What you need to know
- Two-model architecture (ER ↔ VLA): Gemini Robotics-ER 1.5 handles embodied reasoning—spatial grounding, planning, success/progress estimation, tool calls—while Robotics 1.5 is the vision-language-action executor that issues motor commands.
- “Think-before-act” control: The VLA provides explicit intermediate reasoning/traces throughout the execution process, improving both long-horizon decomposition as well as mid-task adaption.
- Motion Transfer across embodiments: A VLA checkpoint can reuse skills between heterogeneous robots, such as the bi-arm Franka (Apptronik Apollo), and allows for cross-robot execution with zero/few shot rather than per platform retraining.
- Tool-augmented planning: ER 1.5 can invoke external tools (e.g., web search) to fetch constraints, then condition plans—e.g., packing after checking local weather or applying city-specific recycling rules.

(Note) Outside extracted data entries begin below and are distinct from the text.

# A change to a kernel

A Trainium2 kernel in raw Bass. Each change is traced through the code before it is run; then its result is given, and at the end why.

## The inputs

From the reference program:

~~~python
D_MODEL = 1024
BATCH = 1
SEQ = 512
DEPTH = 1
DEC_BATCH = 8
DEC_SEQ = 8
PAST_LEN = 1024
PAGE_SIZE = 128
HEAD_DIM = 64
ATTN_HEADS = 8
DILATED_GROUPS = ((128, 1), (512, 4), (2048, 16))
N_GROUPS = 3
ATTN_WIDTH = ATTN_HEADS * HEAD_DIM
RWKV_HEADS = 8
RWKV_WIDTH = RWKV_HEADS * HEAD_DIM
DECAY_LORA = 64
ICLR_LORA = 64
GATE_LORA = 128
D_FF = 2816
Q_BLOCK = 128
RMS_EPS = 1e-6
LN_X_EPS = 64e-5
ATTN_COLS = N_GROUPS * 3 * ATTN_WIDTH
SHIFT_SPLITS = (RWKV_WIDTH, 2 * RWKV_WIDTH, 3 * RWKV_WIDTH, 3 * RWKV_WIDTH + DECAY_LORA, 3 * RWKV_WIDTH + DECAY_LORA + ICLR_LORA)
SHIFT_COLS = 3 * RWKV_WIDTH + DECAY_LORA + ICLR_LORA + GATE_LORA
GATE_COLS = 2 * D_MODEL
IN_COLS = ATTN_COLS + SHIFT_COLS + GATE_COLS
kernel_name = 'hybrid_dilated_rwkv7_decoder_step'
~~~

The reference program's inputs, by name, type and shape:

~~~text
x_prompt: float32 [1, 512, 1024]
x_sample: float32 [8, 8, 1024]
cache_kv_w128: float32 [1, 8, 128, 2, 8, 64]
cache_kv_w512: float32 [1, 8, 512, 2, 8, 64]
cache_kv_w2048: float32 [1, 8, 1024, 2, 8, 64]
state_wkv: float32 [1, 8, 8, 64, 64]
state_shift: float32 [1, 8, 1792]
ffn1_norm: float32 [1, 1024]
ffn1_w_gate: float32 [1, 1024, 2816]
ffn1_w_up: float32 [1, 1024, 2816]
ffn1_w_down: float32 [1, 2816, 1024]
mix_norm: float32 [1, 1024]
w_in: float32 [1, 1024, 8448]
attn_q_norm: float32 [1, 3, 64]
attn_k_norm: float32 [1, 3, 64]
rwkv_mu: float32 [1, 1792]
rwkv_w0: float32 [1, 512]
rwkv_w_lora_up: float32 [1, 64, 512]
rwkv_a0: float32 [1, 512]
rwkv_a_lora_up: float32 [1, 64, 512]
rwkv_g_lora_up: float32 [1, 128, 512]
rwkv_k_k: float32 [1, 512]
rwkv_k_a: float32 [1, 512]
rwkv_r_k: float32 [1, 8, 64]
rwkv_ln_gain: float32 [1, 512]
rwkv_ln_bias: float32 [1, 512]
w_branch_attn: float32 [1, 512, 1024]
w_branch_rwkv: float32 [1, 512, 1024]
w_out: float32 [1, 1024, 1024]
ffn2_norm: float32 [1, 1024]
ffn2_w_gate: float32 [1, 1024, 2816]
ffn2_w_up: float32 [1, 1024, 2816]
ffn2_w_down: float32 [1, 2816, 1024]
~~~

- Improvements in quantitative terms over baselines prior to the current year: The tech report documents higher instruction/action/visual/task generalization and better progress/success on real hardware and aligned simulators; results cover cross-embodiment transfers and long-horizon tasks.
- Accessibility: ER 1.5 The newest version of the Gemini API Google AI Studio with documentation, examples and preview knobs. Robotics 1.5 The (VLA), is only available to select partners. A public waiting list exists.
- Safety & evaluation posture: DeepMind emphasizes layered safety measures (policy aligned planning, safety aware grounding, and physical limits). ASIMOV upgraded Use benchmark evaluations and adversarial analysis to investigate risky behaviours and hallucinatory opportunities.
The following is a summary of the information that you will find on this page.
Gemini Robotics, version 1.5, operationalizes the clean separation of Embodied reasoning The following are some examples of how to get started: Controlling the flow of information is a good way to start.Adds Motion Transfer Gemini API allows developers to reuse data between robots and to showcase the reasoning surface to them (such as point grounding, success/progress estimation, or tool calls). For teams building real-world agents, the design reduces per-platform data burden and strengthens long-horizon reliability—while keeping safety in scope with dedicated test suites and guardrails.
Click here to find out more Paper The following are some examples of how to get started: Technical details. Please feel free to browse our GitHub Page for Tutorials, Codes and Notebooks. Also, feel free to follow us on Twitter Join our Facebook group! 100k+ ML SubReddit Subscribe now our Newsletter.
Asif Razzaq serves as the CEO at Marktechpost Media Inc. As an entrepreneur, Asif has a passion for harnessing Artificial Intelligence to benefit society. Marktechpost was his most recent venture. This platform, which specializes in covering machine learning and deep-learning news, is both technically solid and understandable to a broad audience. Over 2 million views per month are a testament to the platform’s popularity.